(INFORMATION PROVIDED begins)

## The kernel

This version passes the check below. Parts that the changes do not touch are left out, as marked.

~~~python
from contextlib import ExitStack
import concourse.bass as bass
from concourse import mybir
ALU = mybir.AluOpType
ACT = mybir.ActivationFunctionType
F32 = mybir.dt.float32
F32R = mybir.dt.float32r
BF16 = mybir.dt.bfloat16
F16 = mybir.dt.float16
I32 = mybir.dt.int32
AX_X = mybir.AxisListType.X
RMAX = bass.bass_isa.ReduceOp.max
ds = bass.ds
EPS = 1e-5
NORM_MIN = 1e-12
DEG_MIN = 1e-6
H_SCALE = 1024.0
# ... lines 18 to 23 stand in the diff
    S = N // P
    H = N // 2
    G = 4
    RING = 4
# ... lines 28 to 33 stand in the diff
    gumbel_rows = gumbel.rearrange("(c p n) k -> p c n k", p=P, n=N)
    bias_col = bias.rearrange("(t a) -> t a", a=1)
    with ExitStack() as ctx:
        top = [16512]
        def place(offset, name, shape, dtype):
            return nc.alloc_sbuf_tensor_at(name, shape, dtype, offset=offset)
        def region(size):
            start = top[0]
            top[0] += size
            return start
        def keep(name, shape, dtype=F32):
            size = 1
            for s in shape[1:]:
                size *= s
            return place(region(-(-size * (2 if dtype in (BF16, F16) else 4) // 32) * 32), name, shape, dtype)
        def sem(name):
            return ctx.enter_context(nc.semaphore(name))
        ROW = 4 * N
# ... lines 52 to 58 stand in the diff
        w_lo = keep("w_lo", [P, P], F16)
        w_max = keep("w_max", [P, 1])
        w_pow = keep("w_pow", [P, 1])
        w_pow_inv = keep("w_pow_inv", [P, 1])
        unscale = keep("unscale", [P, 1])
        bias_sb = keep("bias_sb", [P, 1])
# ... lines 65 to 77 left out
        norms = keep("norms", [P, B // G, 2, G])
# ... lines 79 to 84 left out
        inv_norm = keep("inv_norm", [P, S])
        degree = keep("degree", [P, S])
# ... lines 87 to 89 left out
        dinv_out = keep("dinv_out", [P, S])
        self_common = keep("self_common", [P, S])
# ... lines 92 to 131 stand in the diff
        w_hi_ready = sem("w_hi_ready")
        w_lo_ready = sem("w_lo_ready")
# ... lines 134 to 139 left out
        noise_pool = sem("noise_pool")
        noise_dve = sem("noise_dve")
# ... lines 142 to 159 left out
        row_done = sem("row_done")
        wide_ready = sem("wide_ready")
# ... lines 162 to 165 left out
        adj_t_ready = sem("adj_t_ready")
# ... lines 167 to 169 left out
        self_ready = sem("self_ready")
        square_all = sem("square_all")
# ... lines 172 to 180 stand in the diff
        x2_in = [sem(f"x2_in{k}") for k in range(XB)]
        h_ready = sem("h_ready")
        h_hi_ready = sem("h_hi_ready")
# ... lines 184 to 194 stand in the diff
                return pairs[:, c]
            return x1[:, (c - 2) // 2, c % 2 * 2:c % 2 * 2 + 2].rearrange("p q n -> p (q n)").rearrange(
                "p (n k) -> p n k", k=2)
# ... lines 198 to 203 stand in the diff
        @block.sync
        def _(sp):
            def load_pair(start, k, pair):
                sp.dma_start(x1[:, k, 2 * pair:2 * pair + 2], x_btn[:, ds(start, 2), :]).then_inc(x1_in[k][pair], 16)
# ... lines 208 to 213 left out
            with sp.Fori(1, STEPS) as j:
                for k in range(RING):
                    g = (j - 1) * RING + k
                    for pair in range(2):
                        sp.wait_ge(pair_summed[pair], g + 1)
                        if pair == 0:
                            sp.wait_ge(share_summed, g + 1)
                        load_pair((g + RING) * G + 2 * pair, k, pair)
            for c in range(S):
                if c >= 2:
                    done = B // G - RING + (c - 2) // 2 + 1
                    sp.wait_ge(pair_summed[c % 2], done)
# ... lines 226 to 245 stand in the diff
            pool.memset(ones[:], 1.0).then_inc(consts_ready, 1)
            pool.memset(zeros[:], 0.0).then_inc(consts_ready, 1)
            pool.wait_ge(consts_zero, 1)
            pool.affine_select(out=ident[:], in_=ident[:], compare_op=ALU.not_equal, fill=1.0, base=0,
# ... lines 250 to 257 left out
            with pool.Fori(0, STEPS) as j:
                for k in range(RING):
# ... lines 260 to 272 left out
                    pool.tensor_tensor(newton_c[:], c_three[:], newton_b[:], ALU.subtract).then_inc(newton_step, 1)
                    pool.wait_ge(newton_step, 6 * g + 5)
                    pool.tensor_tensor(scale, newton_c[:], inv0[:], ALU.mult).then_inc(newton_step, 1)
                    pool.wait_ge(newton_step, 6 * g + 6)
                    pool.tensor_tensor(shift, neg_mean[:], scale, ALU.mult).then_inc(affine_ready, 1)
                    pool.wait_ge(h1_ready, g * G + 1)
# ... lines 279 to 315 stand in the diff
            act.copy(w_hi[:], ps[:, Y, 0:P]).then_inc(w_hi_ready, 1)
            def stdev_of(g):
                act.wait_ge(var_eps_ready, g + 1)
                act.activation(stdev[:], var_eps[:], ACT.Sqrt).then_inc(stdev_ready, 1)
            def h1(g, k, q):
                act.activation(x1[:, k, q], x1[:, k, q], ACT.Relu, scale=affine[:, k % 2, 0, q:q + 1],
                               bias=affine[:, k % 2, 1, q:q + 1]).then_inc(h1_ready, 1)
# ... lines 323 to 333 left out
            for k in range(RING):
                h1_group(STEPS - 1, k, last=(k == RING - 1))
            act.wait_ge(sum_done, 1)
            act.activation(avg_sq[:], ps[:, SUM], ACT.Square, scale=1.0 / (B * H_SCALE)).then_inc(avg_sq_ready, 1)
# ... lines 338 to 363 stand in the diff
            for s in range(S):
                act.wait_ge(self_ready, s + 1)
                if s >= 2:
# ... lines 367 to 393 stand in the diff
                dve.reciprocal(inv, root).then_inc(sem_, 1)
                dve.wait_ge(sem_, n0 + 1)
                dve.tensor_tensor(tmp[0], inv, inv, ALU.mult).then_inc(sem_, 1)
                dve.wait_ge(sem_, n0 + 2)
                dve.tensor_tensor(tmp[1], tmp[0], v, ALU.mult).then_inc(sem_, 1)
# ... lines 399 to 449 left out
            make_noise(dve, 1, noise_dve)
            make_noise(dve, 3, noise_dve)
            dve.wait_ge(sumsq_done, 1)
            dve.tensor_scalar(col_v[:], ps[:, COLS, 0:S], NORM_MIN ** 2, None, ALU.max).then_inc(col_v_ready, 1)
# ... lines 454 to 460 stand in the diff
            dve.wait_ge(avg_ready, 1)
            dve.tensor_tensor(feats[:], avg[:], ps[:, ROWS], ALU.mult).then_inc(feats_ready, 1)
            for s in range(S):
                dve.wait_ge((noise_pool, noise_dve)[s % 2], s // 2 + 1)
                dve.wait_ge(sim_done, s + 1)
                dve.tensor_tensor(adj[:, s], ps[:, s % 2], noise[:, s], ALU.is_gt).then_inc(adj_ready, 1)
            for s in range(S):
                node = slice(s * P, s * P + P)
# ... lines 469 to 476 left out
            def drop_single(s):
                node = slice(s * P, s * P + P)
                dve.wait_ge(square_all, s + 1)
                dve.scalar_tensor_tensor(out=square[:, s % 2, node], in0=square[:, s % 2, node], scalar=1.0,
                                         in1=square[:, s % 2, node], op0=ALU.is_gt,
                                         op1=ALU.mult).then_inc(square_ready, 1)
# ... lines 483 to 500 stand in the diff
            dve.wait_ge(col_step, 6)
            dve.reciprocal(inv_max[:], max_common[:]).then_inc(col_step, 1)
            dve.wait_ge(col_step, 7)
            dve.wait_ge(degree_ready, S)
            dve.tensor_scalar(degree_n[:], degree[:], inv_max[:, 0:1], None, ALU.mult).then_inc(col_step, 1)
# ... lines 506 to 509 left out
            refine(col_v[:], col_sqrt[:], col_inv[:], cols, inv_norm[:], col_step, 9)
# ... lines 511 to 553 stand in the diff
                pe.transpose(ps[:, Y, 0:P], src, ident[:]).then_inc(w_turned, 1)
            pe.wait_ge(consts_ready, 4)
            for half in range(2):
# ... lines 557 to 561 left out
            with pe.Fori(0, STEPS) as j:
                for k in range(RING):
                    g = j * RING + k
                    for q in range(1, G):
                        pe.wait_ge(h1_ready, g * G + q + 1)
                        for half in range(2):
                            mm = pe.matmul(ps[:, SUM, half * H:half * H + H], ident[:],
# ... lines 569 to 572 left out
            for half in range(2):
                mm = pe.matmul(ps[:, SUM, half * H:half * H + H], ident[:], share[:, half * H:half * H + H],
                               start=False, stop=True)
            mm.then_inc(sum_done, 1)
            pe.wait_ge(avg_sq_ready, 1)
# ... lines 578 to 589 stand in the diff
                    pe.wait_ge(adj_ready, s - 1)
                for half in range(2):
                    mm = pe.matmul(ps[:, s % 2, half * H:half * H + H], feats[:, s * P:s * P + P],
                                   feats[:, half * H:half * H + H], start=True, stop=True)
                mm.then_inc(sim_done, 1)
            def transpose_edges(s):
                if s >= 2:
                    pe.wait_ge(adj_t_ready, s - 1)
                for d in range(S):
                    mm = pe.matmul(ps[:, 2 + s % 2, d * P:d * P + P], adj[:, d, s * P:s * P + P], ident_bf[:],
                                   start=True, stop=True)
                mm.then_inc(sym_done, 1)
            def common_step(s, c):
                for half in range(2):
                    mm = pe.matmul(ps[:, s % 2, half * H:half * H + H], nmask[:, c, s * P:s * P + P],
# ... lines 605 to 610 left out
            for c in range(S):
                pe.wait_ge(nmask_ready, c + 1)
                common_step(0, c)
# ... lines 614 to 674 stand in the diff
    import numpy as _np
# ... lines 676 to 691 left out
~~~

(INFORMATION PROVIDED ends)

▸ **WHAT IS NEEDED**: One stretch of the lines above is wanted, from the line that contains "op1=ALU.mult).then_inc(square_ready, 1)" through the line that contains "# ... lines 511 to 553 stand in the diff". Output it exactly.

▸ **RESPONSE BOX**:
                                         op1=ALU.mult).then_inc(square_ready, 1)
# ... lines 483 to 500 stand in the diff
            dve.wait_ge(col_step, 6)
            dve.reciprocal(inv_max[:], max_common[:]).then_inc(col_step, 1)
            dve.wait_ge(col_step, 7)
            dve.wait_ge(degree_ready, S)
            dve.tensor_scalar(degree_n[:], degree[:], inv_max[:, 0:1], None, ALU.mult).then_inc(col_step, 1)
# ... lines 506 to 509 left out
            refine(col_v[:], col_sqrt[:], col_inv[:], cols, inv_norm[:], col_step, 9)
# ... lines 511 to 553 stand in the diff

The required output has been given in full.